Bolte et al (2021) examined long-term dietary patterns and their association with inflammation in the gut, notably looking at pro-inflammatory and anti-inflammatory features of the microbiome itself. The team found that there were shared responses of the gut microbiota to the diet among patients with Crohn's disease, ulcerative colitis and irritable bowel syndrome. They concluded that this may be relevant to other disease contexts where inflammation, gut microbial changes and nutrition are a common thread.

The microbiome in the gut can be modulated to produce a therapeutic effect against diseases within it.

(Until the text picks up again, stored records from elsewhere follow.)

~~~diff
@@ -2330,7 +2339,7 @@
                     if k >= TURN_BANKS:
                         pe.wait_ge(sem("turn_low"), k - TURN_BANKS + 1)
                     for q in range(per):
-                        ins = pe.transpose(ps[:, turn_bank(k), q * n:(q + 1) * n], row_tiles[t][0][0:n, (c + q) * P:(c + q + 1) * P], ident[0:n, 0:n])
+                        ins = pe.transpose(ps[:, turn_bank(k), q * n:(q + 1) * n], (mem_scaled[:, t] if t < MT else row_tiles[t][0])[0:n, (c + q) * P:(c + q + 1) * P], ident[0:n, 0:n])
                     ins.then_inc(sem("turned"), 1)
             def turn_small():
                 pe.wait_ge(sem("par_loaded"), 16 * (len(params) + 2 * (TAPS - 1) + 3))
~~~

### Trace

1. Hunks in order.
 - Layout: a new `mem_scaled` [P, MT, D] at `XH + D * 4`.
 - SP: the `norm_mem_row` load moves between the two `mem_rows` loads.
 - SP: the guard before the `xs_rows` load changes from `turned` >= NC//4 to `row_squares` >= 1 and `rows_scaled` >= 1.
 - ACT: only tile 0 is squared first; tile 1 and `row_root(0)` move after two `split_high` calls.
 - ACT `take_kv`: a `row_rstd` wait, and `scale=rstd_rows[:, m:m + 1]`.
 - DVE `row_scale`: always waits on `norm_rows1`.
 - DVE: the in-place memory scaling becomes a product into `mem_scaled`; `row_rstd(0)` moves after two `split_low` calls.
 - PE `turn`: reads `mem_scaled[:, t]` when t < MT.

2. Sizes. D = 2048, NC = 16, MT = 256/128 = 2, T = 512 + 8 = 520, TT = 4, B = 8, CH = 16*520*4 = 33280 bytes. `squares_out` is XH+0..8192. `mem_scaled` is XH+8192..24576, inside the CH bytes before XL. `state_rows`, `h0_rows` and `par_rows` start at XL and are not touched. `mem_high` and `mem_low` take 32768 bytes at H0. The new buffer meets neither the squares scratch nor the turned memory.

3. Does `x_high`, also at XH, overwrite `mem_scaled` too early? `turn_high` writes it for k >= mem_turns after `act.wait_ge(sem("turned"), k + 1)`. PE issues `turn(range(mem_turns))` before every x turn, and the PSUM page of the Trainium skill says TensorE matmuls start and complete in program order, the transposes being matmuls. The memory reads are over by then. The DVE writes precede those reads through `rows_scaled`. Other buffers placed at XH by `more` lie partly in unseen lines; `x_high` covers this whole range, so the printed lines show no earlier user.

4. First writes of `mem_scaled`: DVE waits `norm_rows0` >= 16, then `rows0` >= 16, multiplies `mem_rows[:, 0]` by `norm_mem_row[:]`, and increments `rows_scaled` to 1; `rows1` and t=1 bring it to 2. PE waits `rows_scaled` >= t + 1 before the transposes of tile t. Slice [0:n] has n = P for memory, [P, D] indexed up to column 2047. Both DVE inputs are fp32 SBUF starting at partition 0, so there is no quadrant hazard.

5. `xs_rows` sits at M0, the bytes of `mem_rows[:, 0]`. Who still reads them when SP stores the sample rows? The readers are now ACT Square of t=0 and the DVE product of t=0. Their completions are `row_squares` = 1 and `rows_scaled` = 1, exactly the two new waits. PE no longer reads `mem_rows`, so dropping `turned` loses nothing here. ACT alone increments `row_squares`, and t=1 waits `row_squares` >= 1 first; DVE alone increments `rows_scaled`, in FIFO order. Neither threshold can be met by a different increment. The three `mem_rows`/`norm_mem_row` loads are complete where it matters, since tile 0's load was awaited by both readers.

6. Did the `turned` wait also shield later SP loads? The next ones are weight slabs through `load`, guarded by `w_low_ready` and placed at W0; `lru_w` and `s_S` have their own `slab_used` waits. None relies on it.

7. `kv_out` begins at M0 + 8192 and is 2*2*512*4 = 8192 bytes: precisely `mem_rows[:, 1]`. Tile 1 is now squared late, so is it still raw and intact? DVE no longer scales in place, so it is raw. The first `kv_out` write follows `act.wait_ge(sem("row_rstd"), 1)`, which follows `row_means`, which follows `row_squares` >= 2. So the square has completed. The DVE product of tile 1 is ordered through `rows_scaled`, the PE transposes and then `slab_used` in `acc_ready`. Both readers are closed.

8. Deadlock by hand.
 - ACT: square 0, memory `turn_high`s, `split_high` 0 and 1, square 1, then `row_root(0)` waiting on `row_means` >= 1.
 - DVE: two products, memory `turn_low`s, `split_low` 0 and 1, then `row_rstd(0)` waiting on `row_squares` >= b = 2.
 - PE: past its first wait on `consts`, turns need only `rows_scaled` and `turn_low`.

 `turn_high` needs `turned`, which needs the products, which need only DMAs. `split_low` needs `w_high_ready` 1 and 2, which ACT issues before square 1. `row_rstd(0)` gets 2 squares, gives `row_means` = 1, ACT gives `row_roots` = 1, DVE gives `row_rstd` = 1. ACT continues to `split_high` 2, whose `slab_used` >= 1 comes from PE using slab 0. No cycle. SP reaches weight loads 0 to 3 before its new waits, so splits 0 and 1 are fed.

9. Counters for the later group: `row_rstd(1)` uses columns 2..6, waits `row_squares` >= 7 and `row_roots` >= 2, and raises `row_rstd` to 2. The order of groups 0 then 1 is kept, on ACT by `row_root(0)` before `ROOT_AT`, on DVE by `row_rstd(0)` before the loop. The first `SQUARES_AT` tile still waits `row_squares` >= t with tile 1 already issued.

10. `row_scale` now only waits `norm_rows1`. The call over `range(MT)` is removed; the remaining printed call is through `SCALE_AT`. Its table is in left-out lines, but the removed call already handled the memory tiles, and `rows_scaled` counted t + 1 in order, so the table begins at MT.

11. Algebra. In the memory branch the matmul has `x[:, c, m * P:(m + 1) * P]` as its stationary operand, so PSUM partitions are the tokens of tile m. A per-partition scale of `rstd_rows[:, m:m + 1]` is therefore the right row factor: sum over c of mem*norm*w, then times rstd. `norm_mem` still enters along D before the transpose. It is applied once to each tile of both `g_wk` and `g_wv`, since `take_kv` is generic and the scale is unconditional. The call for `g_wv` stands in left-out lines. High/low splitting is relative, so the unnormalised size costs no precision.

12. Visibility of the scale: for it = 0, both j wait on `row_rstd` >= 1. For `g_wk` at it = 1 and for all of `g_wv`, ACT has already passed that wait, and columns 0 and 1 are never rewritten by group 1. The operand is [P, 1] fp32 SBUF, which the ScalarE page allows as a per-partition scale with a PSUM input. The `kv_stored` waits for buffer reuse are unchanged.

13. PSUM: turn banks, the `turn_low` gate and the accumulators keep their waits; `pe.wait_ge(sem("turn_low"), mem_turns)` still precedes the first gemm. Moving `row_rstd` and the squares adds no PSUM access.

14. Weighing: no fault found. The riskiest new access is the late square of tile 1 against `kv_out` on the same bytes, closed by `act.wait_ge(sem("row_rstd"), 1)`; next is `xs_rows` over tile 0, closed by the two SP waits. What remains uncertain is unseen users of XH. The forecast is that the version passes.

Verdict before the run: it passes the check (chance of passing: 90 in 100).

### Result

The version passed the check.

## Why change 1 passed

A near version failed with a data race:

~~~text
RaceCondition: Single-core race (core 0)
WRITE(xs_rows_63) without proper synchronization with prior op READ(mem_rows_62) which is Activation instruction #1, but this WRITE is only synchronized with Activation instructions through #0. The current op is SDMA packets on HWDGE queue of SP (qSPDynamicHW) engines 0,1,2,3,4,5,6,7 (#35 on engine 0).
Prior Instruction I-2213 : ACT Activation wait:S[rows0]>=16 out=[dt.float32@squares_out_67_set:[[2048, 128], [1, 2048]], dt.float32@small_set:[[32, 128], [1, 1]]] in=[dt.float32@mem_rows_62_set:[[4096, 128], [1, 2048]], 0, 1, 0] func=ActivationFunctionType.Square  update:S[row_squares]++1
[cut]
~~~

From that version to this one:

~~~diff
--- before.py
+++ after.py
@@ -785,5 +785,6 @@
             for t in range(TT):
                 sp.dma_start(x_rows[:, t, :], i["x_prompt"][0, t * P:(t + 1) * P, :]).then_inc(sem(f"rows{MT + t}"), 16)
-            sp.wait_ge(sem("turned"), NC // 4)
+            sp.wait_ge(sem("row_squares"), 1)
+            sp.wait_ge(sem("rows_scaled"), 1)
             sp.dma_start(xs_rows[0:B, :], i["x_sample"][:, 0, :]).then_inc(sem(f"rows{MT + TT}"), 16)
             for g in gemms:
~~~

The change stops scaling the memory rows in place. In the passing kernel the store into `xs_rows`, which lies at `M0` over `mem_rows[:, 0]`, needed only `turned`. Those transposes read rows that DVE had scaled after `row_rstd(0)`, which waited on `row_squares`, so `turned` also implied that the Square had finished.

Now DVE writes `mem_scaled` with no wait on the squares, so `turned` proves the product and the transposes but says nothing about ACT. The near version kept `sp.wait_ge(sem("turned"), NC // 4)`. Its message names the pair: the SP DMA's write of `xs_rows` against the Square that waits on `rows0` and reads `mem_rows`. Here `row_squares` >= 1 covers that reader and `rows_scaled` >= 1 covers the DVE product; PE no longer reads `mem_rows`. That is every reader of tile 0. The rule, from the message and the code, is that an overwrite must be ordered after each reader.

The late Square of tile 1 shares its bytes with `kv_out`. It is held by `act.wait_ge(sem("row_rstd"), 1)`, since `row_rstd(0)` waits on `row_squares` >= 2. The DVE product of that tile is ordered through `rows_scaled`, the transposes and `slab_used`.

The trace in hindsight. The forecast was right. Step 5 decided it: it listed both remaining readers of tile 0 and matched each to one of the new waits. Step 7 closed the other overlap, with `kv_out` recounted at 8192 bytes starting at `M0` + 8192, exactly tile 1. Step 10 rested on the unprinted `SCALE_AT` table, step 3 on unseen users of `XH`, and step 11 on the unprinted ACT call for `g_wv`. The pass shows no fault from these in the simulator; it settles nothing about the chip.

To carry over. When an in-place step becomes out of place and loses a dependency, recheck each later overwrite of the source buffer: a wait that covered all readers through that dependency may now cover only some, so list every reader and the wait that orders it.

Bolte et al (2021) also found that people who had engaged in long-term diets rich in fruits, vegetables, legumes and nuts, who had an overall higher intake of plant foods over animal foods, with a preference for low-fat fermented dairy and fish, who avoided strong alcoholic drinks, processed high-fat meat and soft drinks, had the potential to avoid intestinal inflammation through their gut microbiome. In contrast to this, those with a diet unlike this were found in the literature to be at an increased risk of inflammatory bowel disease. Therefore, the authors concluded that gut microbiome can be modulated in order to produce therapeutic effects against inflammatory diseases of the gut. The evidence in the review by Bolte et al (2021) strongly favoured a plant-based diet.

Prebiotics

There are also a range of FDA-approved dietary supplements in use. One such supplement is HyFIBER by Nutrinovo. It is a liquid fibre supplement for bowel transit disorders. A clinician or dietitian would have to administer the product, which can be given as a liquid orally, or added to the enteral feed as prescribed. The product contains 12 g soluble fibre and has a citrusy taste. This product may help with gut motility and decrease the risk of constipation that many older patients suffer with, often a symptom of their condition or a side effect of their medication. Patients may be under nourished and benefit from this or other supplements but a dietitian's referral would be required, followed by their assessment and prescription, which would detail exactly what is required in terms of supplementing your patient's diet.

Conclusion

Overall, the gut microbiome is like an organ in itself—a virtual organ that inhabits the host and works in a bidirectional relationship between the gut and the brain. There are various hypotheses about the relevance of the gut microbiome in the pathogenesis of multiple diseases, and in the modulation of the microbiome in order to mitigate for disease. There is a strong argument about the inflammatory nature of many diseases and its link to gut microbiome dysbiosis. Fixing such a dysbiosis is now the focus of many pieces of research. Advice to patients should be on what is already known so far—it appears that a diet rich in legumes, fruit, nuts and vegetables, low in alcohol and processed foods and soft drinks, favours the better outcomes for modulation of gut dysbiosis.